Extracellular signal-regulated kinase inhibition prevents venous adaptive remodeling via regulation of Eph-B4

Objectives: Vein graft adaptation (VGA) is a process that vein as a vascular graft conduits in arterial reconstructive surgery; VGA can lead to postoperative vein graft stenosis (VGS) and complications after coronary artery bypass graft and other peripheral artery bypass surgeries. VGA is characterized by vein graft loss the venous features without exhibiting arterial features; furthermore, the activation of ERK inhibited the maintenance of venous properties of the vein graft. We hypothesized that ERK inhibition can affect vein VGS through regulating the expression of EphB4.

Methods: Rat vein transplantation model was established using wild-type and EphB4^+/- Sprague-Dawley rats. Hematoxylin-eosin, Masson, Verhoeff, actin staining, and immunohistochemistry were applied to observe the structure of the vein grafts. Vascular smooth muscle cells (VSMCs) were isolated from the vein and vein grafts. Western blotting was used to determine the expression of p-ERK1/2 and EphB4, and immunofluorescence was applied to detect the expression and location of EphB4. Cell wound scratch assay and CCK8 assay were used to determine the migration and proliferation of VSMCs. Real-time polymerase chain reaction was used to determine the mRNA expression of EphB4.

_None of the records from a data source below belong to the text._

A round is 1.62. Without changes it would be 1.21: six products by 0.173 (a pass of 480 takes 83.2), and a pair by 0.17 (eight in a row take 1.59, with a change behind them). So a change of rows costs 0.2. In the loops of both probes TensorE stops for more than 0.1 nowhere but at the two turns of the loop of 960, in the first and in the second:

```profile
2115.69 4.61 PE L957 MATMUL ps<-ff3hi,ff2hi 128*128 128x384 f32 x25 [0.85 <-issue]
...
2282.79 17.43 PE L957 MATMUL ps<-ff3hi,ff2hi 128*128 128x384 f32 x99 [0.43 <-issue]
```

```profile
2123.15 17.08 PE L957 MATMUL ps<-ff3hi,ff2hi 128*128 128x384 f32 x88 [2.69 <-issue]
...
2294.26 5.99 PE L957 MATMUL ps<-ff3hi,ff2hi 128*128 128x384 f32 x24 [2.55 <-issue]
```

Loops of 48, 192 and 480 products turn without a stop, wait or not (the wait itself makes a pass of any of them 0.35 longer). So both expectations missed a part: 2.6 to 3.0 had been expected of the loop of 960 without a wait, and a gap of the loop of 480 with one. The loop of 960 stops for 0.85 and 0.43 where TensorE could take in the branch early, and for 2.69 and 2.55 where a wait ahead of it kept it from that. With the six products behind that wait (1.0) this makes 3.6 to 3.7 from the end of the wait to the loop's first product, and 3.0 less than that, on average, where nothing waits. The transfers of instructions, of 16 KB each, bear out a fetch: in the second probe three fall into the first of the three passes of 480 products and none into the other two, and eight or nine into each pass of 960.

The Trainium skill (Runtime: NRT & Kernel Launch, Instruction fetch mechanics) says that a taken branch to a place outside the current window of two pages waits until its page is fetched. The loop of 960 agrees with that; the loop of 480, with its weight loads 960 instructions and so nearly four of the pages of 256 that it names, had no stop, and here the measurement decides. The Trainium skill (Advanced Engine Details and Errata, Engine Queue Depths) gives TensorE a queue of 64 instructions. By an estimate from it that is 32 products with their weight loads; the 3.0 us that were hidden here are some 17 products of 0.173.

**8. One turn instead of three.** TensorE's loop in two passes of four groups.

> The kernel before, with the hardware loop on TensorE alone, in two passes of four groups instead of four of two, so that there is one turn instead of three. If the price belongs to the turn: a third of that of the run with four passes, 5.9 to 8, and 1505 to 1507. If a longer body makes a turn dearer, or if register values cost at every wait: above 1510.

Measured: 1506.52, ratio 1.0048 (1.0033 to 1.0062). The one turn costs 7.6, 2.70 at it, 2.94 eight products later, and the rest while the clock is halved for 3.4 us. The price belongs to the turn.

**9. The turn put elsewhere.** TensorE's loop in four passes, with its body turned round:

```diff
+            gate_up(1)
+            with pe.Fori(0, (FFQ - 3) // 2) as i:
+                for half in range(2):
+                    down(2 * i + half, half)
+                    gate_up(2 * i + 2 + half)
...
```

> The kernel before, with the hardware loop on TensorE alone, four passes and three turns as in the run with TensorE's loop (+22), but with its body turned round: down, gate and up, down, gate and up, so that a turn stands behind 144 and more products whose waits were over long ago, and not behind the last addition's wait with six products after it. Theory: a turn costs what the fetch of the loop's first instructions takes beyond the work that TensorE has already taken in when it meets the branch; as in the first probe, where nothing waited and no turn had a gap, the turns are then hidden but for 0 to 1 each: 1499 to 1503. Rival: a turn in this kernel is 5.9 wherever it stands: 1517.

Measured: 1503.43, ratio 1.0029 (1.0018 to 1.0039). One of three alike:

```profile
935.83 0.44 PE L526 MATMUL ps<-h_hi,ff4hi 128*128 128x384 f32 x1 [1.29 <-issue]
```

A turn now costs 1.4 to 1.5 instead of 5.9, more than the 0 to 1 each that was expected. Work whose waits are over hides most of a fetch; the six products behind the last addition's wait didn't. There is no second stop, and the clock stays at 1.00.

Results: Western blotting in vein sample and vein graft sample detected p-ERK1/2 and ERK1/2 expression in both EphB4^+/+ and EphB4^+/- rats. The expression of p-ERK was increased in vein graft compared to vein. Immunofluorescence in VSMCs form EphB4^+/+ and EphB4^+/- rats detected EphB4 expression in both cells, and the expression of EphB4 was increased in VSMCs form EphB4^+/+ rats. SCH772984 reduces the proliferation and migration of VSMCs. Inhibition of ERK suppressed the increase of vein graft wall thickness, and the expression of collagen fibers, elastic fibers, and α-actin was decreased. Vein graft from EphB4^+/- rats reduces the expression of EphB4, and SCH772984 suppressed the decrease of EphB4 in vivo. Vein graft from EphB4^+/- rats increased the expression of EphB4, and SCH772984 suppressed the increase of EphB4 in vivo.

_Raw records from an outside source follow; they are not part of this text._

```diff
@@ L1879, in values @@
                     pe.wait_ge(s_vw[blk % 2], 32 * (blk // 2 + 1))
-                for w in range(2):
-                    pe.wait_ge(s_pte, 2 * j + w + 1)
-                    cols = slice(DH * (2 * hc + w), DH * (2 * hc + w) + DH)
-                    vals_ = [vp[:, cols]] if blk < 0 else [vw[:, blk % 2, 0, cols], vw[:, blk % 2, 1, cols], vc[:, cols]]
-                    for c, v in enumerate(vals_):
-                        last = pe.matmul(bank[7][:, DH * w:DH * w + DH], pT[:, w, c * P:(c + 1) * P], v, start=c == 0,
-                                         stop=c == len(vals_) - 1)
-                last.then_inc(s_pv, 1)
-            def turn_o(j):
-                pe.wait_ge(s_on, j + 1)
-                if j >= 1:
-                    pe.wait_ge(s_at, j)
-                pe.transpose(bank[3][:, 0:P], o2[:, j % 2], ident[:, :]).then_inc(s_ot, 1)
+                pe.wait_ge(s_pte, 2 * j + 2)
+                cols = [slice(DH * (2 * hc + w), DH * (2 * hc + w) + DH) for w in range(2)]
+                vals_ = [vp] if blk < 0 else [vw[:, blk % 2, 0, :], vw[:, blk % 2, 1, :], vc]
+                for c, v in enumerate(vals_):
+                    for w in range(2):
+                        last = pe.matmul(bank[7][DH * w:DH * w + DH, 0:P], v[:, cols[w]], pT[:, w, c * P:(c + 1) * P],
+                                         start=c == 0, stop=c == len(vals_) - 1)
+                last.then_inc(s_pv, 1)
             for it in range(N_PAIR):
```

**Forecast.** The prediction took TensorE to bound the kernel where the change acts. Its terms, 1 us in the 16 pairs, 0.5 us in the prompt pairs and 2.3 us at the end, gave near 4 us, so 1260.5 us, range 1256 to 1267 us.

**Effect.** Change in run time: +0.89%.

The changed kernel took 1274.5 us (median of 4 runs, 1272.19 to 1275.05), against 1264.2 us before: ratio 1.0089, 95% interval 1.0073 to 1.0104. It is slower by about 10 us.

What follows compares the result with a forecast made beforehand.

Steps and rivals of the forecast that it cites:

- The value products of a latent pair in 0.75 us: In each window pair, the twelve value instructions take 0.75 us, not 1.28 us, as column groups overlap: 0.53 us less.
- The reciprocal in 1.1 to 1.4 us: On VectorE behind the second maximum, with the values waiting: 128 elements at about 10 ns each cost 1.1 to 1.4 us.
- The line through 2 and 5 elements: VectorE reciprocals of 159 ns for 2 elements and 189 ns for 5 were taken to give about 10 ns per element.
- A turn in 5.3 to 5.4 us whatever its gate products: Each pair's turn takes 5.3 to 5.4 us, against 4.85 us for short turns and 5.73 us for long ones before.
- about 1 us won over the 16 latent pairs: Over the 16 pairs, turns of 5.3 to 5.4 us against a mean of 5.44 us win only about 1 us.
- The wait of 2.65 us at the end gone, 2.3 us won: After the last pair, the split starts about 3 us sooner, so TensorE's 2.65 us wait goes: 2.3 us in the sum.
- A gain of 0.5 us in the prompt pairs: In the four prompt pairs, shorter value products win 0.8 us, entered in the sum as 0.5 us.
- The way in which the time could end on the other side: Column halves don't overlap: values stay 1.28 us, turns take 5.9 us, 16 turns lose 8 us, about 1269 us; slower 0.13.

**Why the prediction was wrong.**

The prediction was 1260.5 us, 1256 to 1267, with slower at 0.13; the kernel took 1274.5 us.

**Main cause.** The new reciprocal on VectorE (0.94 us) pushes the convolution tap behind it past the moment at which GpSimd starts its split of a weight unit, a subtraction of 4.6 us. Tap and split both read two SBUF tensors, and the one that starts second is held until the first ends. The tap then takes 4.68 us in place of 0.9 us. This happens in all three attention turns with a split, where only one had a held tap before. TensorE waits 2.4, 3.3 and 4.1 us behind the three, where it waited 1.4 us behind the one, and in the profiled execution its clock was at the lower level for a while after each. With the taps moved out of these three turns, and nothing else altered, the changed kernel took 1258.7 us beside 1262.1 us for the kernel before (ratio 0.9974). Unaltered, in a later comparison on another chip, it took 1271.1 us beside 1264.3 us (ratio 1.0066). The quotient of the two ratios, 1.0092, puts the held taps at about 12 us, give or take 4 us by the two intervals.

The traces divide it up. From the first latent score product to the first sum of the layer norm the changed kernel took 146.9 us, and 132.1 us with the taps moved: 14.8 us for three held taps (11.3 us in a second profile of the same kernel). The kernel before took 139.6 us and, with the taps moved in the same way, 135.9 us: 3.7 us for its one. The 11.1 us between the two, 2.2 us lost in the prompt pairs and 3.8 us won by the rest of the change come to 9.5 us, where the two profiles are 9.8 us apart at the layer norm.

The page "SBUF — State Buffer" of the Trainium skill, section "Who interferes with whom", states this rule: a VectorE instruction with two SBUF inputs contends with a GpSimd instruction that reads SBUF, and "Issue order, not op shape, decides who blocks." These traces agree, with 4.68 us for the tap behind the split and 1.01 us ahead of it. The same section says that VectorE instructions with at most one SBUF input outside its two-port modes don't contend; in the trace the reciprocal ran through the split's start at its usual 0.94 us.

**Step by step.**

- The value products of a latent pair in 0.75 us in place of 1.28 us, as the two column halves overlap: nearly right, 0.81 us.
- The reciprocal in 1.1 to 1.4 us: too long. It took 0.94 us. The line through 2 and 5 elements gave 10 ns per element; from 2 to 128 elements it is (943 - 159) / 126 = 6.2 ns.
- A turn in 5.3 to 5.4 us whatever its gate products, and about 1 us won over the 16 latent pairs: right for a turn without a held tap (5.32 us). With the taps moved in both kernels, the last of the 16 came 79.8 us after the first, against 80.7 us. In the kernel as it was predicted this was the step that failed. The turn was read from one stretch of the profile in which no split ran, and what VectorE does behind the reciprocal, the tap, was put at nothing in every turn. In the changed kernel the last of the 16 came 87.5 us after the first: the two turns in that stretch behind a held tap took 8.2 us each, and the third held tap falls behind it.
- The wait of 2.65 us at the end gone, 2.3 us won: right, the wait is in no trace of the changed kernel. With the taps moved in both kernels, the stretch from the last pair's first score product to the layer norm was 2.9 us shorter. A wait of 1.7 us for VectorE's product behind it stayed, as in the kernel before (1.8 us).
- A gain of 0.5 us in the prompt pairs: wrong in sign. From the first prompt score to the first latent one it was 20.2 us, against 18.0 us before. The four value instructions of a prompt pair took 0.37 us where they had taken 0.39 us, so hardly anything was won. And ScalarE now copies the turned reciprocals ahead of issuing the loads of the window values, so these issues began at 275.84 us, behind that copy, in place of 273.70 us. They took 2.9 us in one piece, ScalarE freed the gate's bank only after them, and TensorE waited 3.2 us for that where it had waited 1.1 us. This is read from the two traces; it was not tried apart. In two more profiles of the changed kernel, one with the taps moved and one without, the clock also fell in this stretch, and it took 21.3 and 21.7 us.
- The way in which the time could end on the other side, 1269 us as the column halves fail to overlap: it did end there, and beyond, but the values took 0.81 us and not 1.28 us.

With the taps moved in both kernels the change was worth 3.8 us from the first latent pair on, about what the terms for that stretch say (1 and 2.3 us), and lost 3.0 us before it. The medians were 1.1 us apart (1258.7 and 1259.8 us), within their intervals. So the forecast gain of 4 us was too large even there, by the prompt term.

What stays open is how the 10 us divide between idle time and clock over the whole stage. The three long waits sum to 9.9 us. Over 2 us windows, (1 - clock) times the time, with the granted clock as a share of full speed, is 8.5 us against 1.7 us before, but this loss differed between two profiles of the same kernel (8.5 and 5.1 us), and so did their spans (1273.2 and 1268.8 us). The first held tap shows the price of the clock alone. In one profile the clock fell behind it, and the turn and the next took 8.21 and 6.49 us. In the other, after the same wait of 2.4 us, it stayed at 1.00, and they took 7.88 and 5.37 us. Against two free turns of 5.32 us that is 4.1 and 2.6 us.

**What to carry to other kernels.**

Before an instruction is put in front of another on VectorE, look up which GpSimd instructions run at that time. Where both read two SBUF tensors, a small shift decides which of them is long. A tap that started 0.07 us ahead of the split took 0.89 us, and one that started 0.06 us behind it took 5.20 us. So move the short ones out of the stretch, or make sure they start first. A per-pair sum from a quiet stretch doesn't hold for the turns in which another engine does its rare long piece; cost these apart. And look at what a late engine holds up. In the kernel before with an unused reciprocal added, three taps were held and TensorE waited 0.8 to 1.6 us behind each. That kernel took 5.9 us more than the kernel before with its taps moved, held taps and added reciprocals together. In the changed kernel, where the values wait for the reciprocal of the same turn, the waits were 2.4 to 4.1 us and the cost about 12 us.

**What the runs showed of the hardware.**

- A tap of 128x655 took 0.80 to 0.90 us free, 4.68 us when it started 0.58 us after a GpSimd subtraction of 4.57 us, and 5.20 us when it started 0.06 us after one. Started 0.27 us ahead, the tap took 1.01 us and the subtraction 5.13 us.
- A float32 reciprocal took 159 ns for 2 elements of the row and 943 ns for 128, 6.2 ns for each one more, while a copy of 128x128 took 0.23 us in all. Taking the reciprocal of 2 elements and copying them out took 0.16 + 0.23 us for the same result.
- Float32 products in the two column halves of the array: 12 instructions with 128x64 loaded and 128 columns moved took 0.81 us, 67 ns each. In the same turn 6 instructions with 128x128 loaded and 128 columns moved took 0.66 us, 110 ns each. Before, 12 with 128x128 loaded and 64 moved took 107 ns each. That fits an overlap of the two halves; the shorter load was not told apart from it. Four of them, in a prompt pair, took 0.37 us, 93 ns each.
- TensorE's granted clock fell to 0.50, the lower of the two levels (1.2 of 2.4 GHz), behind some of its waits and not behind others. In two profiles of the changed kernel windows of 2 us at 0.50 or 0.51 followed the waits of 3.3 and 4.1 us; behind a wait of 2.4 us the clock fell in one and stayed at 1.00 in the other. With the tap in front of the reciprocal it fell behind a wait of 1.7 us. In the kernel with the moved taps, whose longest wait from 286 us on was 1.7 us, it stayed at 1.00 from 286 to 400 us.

Conclusions: The inhibition of ERK1/2 suppressed the process of VGS by decreasing the proliferation of VSMCs. The ERK-inhibitor SCH772984 suppressed the level of VGS by extending the time of EphB4 expression during the process of VGA, thus maintaining the venousization of vein graft. The mechanism may be that the inhibitor SCH772984 suppresses the level of VGS by extending the time of EphB4 expression during the process of VGA. Therefore, our research provides a new target of VGS treatment by inhibiting the expression of ERK1/2 through the process of VGA.